Trois défilés, trois ambiances


C’était samedi en Grande-Bretagne et y avait du monde dans le bourg. C’était samedi, à Paris, et ils étaient moins de mille. C’était lundi, à Paris et y avait pas un chat, ou presque. Pour le premier on avait convié la populace à la fête même ceux qui n’étaient pas contents. Pour le second, on était entre soi, entre sang pur, et évidemment ça limite. Pour le troisième, les badauds étaient filtrés en amont, même ceux qui étaient contents. Plusieurs défilés, plusieurs ambiances, pareil que dans une boîte de nuit où l’ambiance années 1980 fait le pendant avec celle des années 2020.
Dans l’arrière salle de l’Ancient Mariner, en haut de Lime Street, tandis que, à la télé, le nouveau roi, Charles III, et la reine Camilla descendent le mall au cœur de Londres, les habitués du pub plongent, de temps à autre, le nez dans leur bière. De la cérémonie, ils n’en ont pas manqué une miette. Ce n’est pas pour autant qu’ils soient royalistes, ou contre la monarchie non plus.
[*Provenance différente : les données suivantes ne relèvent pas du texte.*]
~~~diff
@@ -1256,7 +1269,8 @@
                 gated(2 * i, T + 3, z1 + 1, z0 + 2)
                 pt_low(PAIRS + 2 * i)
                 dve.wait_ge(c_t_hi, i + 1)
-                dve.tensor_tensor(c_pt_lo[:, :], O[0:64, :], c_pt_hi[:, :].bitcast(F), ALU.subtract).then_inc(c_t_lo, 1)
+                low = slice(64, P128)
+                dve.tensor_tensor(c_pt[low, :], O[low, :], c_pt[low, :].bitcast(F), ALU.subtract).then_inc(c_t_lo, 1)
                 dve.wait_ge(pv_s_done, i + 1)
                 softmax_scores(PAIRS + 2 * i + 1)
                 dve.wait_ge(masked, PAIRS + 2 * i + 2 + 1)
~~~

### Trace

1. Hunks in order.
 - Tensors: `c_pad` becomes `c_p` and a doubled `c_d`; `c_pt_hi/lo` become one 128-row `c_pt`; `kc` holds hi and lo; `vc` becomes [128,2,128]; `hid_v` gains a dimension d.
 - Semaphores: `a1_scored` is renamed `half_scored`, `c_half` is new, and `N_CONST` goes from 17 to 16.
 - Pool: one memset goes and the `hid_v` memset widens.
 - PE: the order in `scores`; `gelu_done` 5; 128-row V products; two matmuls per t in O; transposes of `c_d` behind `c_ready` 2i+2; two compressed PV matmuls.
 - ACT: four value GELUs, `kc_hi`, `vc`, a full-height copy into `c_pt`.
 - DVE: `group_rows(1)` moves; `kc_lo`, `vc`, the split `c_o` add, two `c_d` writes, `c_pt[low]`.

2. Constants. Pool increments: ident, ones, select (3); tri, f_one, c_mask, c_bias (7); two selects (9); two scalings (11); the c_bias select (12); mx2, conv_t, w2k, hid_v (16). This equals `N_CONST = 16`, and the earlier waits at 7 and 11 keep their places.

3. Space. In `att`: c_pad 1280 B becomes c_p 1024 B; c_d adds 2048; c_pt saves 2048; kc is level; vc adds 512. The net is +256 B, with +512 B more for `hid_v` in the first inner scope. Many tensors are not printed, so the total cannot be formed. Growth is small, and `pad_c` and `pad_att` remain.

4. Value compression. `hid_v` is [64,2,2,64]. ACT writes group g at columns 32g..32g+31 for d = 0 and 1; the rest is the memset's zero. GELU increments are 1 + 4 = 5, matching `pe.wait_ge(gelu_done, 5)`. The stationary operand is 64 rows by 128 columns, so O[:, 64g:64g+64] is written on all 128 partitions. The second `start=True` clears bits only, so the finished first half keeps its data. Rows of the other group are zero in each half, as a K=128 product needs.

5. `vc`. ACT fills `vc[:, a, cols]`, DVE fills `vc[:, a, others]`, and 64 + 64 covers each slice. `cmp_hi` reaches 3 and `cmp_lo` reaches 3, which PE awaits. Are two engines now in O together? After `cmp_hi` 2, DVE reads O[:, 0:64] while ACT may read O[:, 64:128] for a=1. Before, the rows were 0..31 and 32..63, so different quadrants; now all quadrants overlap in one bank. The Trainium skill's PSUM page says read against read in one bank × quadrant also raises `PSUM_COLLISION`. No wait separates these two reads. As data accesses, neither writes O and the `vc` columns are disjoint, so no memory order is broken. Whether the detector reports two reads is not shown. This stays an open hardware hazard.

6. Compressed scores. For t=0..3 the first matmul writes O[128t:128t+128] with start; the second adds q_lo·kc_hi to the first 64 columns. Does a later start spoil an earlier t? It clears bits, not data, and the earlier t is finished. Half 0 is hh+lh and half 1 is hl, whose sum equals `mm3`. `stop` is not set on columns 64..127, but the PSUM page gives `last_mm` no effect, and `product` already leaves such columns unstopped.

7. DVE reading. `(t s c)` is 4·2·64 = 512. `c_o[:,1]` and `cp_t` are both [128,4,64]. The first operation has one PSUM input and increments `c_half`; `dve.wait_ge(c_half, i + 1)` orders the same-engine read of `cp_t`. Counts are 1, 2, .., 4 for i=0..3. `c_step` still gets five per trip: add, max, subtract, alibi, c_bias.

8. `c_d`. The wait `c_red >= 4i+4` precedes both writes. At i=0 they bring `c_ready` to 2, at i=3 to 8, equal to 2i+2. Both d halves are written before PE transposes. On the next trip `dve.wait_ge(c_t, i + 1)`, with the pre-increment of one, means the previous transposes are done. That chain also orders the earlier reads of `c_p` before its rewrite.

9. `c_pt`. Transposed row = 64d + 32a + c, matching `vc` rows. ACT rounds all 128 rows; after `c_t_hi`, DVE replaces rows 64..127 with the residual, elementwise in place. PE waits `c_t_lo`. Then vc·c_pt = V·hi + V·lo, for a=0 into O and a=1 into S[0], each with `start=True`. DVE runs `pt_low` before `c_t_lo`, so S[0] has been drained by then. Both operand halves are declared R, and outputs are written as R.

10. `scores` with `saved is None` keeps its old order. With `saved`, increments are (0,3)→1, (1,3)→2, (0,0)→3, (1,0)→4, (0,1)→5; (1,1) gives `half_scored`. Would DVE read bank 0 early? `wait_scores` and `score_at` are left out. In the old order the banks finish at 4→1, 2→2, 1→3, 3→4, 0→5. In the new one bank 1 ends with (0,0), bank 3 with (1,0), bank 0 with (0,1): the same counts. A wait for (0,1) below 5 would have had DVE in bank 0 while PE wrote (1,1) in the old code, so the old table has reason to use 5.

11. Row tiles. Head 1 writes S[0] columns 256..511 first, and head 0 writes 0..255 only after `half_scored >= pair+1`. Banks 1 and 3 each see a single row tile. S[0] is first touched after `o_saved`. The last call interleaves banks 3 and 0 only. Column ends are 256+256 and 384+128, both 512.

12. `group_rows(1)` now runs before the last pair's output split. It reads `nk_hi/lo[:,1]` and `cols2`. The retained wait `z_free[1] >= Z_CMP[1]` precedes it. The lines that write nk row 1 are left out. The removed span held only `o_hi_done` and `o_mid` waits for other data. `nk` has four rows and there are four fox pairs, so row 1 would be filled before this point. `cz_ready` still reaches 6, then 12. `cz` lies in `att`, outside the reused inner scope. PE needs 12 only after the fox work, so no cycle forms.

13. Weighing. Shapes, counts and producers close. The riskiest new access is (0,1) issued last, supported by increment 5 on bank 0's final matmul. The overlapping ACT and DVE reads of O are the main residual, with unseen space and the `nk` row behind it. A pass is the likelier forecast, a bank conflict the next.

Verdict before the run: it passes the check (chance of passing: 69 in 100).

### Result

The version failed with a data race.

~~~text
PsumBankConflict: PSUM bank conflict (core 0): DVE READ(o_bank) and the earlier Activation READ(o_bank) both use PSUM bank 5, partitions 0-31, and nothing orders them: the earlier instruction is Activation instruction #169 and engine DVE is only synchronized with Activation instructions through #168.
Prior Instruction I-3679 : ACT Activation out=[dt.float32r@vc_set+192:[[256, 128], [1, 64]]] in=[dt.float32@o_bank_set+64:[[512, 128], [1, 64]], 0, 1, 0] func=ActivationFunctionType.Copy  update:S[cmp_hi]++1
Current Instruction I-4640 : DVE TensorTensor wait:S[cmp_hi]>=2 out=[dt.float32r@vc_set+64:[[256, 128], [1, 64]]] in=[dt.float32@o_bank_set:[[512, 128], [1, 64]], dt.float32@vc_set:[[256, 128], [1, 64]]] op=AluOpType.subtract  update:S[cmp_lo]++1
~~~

Sur cette affaire là, ils seraient plutôt « je-m’en-foutisme » . Le défilé en grandes pompes n’est d’ailleurs pas leur principal sujet de préoccupation. Ici, entre deux pintes, on cause plus de l’inflation et du gouvernement de Rishi Sunak, jumeau économique d’Emmanuel Macron, incapable de réduire les effets négatifs du Brexit que de Charles, de sa couronne inestimable en équilibre instable sur sa tête royale, de la robe de Camilla ou du sourire coincé du Duc de Sussex, Harry.
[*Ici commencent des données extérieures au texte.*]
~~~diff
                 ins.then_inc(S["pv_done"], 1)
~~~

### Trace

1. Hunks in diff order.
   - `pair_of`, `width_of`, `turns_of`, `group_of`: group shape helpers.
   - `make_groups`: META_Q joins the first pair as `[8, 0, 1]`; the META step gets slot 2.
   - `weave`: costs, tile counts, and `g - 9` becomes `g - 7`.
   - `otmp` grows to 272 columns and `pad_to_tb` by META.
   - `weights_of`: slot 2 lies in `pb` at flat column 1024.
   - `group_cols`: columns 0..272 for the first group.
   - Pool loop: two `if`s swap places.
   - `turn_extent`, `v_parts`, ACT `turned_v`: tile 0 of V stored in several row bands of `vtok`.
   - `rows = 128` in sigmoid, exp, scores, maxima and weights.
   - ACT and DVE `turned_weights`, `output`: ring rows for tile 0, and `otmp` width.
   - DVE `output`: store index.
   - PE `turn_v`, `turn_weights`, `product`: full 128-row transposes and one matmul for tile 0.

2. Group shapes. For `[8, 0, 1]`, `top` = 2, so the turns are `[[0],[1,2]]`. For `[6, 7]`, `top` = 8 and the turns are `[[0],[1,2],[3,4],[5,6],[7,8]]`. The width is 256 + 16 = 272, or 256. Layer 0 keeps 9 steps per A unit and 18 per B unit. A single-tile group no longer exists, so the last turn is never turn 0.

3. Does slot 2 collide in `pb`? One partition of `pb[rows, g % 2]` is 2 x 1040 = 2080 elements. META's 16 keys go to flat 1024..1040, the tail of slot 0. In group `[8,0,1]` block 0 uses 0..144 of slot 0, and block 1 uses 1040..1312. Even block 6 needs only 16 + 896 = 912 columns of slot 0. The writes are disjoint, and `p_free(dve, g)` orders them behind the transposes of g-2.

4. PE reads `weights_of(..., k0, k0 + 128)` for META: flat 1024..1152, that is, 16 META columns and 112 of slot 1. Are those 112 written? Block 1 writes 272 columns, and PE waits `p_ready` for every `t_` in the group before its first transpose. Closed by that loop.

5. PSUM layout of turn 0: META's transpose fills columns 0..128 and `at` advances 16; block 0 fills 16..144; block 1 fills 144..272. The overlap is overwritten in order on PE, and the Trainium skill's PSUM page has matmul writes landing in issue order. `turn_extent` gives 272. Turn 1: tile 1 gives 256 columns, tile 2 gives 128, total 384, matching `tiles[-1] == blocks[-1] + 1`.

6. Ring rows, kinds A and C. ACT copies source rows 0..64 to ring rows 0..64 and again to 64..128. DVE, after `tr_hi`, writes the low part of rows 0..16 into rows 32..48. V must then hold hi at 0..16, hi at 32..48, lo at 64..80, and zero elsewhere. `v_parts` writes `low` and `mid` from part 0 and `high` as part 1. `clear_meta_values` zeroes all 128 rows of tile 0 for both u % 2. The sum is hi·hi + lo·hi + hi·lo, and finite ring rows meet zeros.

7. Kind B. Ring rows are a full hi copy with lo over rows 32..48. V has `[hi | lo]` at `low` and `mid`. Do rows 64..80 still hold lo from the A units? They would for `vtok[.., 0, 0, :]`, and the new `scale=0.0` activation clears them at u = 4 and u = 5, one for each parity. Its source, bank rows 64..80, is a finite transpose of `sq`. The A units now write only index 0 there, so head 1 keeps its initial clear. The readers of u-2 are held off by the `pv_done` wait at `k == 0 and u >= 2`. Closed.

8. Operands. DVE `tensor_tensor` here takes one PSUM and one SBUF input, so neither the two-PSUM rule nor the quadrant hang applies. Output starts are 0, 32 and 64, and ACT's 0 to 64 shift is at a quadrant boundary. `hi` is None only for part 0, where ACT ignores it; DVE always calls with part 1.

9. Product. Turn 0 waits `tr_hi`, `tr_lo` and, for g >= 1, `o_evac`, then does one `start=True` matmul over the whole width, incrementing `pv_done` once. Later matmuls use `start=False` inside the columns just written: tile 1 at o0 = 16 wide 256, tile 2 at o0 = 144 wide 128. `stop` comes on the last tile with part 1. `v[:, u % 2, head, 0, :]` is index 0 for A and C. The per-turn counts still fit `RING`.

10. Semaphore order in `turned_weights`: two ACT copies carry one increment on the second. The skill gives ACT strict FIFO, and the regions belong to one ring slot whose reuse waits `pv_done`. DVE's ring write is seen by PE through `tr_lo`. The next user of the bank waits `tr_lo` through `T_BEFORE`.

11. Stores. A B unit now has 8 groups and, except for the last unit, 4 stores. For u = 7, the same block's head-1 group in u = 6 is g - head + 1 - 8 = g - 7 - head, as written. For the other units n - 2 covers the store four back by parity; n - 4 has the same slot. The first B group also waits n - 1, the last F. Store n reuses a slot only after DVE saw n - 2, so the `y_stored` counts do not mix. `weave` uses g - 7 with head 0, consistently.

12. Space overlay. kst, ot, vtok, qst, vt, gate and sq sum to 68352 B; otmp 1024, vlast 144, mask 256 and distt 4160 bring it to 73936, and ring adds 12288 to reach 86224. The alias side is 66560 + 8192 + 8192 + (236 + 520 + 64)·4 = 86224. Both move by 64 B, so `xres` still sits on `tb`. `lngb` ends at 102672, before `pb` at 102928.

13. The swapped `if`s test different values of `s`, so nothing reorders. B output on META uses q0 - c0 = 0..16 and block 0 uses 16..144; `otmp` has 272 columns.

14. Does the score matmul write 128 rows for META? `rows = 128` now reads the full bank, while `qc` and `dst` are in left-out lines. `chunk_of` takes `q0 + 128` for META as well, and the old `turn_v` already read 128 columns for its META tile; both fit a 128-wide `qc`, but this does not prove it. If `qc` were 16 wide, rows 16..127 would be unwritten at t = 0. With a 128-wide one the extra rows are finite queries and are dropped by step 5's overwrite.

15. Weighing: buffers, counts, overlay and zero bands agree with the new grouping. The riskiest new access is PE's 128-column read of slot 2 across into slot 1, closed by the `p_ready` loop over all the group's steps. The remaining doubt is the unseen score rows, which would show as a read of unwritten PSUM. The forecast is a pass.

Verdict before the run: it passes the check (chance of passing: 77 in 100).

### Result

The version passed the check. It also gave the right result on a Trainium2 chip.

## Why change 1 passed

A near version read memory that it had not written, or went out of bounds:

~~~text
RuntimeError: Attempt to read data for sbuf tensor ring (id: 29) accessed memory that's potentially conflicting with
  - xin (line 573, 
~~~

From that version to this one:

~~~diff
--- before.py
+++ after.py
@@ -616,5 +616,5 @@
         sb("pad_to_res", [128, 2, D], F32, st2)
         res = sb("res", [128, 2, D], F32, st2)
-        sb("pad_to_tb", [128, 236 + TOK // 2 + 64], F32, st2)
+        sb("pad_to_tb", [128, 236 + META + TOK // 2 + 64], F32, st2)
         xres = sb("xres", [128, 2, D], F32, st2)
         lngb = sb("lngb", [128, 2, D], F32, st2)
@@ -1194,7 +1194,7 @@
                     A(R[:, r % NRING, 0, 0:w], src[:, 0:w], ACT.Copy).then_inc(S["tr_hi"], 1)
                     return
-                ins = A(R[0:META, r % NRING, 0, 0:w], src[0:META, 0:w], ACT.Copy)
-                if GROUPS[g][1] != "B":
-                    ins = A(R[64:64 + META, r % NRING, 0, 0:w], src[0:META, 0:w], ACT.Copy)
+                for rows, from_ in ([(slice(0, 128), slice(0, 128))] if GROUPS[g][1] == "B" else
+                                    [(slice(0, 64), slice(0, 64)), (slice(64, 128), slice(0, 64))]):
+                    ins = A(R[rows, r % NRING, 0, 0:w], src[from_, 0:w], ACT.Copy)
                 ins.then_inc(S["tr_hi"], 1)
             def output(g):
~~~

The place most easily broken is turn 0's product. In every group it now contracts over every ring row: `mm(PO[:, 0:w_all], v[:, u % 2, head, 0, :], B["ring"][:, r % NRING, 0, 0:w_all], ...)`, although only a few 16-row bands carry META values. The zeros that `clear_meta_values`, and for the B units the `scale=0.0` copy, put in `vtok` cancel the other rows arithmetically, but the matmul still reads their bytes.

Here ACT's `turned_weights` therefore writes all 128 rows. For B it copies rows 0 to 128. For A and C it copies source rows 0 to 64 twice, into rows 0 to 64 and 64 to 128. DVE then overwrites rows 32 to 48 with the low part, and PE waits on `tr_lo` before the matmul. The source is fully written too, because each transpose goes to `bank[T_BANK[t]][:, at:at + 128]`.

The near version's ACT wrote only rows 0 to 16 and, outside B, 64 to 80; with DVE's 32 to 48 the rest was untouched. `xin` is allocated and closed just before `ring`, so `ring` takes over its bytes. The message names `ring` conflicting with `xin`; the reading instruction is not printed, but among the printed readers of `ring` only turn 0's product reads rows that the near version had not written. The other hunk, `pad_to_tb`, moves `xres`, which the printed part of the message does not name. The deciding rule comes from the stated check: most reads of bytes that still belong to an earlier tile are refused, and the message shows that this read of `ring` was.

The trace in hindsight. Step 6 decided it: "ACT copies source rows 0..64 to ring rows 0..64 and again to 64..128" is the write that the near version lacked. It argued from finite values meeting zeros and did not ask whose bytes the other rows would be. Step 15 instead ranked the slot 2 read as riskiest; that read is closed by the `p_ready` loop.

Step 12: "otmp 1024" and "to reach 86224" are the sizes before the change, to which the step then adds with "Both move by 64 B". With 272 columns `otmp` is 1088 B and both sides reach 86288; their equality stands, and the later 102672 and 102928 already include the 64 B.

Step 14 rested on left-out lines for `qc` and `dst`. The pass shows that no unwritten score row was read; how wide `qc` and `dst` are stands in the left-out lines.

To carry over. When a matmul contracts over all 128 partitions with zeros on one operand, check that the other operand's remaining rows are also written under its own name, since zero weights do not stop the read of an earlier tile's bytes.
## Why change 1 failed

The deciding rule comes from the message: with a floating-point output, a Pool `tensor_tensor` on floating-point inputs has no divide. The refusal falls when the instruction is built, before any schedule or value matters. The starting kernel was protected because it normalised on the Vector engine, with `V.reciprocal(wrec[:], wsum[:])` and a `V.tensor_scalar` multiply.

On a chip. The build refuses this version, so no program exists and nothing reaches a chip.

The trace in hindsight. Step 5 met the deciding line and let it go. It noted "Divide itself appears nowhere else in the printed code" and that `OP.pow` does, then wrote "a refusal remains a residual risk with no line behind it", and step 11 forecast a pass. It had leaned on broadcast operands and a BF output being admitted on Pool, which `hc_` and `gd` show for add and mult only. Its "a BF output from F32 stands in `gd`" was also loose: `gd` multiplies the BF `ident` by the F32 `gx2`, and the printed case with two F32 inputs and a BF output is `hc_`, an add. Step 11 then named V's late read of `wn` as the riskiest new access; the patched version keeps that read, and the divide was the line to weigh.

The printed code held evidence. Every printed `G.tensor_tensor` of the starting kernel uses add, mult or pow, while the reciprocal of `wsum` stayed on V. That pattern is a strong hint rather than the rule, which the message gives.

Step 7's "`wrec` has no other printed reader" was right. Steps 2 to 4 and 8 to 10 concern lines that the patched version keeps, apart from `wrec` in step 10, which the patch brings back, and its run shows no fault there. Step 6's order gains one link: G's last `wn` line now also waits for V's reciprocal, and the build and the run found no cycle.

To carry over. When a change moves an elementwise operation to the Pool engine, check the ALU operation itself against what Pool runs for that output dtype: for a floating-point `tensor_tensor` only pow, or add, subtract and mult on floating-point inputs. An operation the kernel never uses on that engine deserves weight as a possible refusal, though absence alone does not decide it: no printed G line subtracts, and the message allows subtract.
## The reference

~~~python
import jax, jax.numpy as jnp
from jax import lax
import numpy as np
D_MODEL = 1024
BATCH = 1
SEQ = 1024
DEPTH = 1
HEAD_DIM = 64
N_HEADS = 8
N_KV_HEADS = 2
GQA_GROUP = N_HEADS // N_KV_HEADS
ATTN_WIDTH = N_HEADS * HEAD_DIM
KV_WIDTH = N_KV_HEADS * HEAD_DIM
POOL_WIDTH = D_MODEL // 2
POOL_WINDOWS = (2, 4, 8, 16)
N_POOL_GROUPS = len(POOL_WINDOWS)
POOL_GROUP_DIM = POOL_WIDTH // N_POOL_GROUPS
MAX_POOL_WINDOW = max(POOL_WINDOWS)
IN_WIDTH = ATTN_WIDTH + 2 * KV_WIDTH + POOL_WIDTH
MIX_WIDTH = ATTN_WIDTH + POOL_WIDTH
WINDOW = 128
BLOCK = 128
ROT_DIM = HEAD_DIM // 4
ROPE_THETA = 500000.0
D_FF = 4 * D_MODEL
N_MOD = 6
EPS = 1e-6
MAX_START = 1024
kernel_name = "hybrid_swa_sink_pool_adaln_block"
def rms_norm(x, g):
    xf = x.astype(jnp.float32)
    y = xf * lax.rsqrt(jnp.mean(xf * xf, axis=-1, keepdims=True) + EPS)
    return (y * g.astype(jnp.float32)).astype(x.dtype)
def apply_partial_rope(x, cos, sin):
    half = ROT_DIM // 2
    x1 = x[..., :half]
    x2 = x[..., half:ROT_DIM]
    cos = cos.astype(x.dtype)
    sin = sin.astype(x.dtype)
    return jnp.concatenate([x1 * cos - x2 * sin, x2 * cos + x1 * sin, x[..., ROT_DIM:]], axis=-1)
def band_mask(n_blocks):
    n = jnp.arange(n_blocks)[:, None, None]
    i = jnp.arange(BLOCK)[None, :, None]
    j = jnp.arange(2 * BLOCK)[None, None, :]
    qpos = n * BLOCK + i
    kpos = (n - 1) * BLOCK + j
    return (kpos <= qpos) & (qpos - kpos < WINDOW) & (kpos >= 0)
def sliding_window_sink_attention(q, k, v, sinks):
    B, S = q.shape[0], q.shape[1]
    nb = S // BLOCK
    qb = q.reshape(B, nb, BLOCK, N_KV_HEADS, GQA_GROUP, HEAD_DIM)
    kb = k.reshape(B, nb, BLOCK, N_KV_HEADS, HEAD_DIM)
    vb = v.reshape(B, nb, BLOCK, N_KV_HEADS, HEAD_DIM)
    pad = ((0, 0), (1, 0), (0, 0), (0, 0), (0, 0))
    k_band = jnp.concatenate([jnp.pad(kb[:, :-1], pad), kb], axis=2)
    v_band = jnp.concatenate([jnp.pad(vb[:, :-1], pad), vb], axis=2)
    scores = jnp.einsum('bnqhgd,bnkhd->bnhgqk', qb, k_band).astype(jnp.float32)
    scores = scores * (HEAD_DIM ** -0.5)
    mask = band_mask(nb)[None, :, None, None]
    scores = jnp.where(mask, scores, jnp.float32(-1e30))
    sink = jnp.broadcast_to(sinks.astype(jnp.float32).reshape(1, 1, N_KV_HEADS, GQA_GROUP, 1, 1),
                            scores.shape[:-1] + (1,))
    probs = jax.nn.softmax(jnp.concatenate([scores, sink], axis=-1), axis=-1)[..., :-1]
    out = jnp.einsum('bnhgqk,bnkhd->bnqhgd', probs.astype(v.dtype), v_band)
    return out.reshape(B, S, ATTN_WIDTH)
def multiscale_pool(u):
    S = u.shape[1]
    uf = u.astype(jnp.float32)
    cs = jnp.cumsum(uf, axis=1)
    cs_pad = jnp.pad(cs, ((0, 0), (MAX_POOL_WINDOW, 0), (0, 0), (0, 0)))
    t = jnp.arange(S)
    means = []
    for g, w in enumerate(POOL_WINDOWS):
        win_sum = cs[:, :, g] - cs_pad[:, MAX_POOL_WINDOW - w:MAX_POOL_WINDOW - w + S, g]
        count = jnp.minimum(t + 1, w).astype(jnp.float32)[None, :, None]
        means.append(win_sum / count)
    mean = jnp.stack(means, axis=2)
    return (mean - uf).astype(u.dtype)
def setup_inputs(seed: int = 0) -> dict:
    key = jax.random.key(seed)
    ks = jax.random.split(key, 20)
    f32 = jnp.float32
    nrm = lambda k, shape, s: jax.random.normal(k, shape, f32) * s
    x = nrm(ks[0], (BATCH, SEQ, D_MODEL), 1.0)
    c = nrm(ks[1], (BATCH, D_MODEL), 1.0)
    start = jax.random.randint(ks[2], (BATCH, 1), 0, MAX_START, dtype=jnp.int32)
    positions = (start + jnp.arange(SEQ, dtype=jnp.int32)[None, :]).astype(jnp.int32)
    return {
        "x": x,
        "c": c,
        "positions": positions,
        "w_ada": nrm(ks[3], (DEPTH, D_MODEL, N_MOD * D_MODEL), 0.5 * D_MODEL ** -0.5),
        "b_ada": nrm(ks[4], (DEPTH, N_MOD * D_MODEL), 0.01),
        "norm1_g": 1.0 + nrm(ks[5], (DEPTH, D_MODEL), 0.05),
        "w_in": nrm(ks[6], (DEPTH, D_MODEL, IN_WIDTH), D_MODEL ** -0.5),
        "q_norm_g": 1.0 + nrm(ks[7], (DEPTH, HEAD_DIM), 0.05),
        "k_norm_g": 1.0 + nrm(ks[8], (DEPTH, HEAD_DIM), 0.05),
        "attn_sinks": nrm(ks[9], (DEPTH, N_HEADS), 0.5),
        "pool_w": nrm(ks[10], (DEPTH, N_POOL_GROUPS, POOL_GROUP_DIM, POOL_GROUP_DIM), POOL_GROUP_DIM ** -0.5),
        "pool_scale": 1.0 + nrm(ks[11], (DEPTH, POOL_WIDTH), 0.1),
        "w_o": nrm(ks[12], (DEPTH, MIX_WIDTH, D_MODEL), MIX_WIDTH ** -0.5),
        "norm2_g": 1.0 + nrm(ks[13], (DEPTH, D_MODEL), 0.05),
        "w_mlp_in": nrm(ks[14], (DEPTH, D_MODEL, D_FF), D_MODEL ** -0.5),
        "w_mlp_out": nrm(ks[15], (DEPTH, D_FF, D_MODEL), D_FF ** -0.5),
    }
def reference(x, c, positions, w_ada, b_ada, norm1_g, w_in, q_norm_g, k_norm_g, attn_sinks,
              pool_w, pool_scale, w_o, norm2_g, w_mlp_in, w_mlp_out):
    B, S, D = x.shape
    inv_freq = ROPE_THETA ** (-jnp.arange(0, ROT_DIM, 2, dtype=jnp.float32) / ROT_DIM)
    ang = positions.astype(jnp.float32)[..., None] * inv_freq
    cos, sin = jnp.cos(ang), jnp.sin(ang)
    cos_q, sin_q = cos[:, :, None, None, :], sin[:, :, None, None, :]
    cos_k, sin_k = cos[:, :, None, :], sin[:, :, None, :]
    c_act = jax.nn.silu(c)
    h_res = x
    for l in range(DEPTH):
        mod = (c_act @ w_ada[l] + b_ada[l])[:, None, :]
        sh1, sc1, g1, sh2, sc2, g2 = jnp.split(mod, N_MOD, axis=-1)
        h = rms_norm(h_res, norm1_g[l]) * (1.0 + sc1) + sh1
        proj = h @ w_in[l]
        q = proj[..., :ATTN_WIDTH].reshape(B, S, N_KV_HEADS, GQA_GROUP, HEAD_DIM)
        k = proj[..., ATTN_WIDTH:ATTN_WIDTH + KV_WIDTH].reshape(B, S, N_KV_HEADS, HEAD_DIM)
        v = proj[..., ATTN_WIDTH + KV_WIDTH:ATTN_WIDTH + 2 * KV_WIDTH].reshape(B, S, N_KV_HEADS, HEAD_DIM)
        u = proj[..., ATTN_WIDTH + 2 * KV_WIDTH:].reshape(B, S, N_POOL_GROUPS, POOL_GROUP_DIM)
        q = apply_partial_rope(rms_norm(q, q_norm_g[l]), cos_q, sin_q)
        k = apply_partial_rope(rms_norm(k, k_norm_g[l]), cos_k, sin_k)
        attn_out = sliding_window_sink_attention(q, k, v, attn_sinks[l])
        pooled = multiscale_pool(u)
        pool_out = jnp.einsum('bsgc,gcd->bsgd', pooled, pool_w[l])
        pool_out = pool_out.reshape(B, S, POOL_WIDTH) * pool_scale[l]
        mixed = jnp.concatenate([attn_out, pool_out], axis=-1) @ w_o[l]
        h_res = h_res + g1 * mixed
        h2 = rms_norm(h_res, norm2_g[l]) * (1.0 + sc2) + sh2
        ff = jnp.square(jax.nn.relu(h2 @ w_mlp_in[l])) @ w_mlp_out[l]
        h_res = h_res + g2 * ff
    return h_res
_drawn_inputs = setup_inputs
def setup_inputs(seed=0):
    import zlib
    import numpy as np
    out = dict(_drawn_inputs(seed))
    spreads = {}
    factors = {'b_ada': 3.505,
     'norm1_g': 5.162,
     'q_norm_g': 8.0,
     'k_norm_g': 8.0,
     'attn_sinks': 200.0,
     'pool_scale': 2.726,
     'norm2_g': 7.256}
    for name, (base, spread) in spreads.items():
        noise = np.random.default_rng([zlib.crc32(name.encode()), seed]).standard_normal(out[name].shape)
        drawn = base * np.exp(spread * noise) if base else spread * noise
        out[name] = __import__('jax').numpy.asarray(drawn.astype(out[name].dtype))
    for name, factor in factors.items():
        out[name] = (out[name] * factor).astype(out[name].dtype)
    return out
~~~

Le choc des images… Sur le bord de la grande avenue qui mène à Buckingham Palace, ils sont des milliers, une couronne en carton pour couvre-chef, à applaudir, à secouer dans tous les sens des Union Jack en papier, au passage du carrosse et de la troupe. Le long des Champs-Élysées, ils ne sont que quelques dizaines derrière les barrières. Pas de drapeaux tricolores au vent, pas de tentes installées depuis plusieurs jours, seulement une poignée de portables pour photographier de loin, de trop loin pour qu’il n’y ait pas un flou de bouger. Pas de rumeur, pas de clameur non plus. Sous l’Arc de Triomphe, le soldat inconnu est comme le dormeur du Val, il ne sera pas troublé cette année. Le pas cadencé et les claquements de bottes, c’était voilà 83 ans … En tendant l’oreille, il aurait pu cependant entendre, l’avant-veille, des bruits et des vociférations, dans un arrondissement voisin. En rangs serrés, le « Comité du 9 mai » avait le droit de se pavaner dans les rues de la capitale. Des néo-Nazis qui défilent en toute quiétude ce n’est pas comme si, deux jours plus tard, on commémorait la signature de la capitulation du 3e Reich. Bien ordonnés derrière leurs drapeaux noirs à croix celtique, les ex du GUD, les jeunes représentants du nouvel ordre nouveau de l’extrême droite radicale, ont pu exprimer en toute légalité leurs idées nauséabondes. Confrontés à des choix, tous les préfets n’ont pas vocation à penser comme Jean Moulin.
Au comptoir du Chiquito, le bar-tabac du coin, Raymond ne perd pas une miette du défilé parisien du début de week-end. Raymond pourrait s’appeler Étienne ou Marcel, même les deux à la fois. Il attaque un énième pastaga. A 1 volume d’alcool pour 3 volumes d’eau, la côte d’alerte est atteinte depuis un moment déjà. Des gars tout de noir vêtus, drapeaux au vent, ça lui cause au Raymond. L’ordre, c’était mieux avant. La peine de mort aussi. D’ailleurs tous ceux qui ne pensent pas comme Raymond sont coupables. Ce sont tous des vendus qu’ils soient politiques, journalistes, fonctionnaires, pas fonctionnaires, ceux qui ne bossent pas et prennent en otage ceux qui bossent, autant que ceux qui bossent et prennent en otages ceux qui ne bossent pas. Raymond s’en tamponne le coquillard du 8 mai sauf que c’est férié, Raymond l’arrose à l’avance. Alors, le 7, le 8 ou le 9, c’est kif-kif bourricot … Du roi d’Angleterre, d’Emmanuel Macron ou de la réforme des retraites, il n’en a que faire. Ce n’est pas lui qui va jouer au tambour du Bronx sur le bord d’un trottoir.
Trois défilés, trois ambiances. Deux bistrots, deux ambiances. Si l’alcool n’excuse pas tout, il explique un petit peu.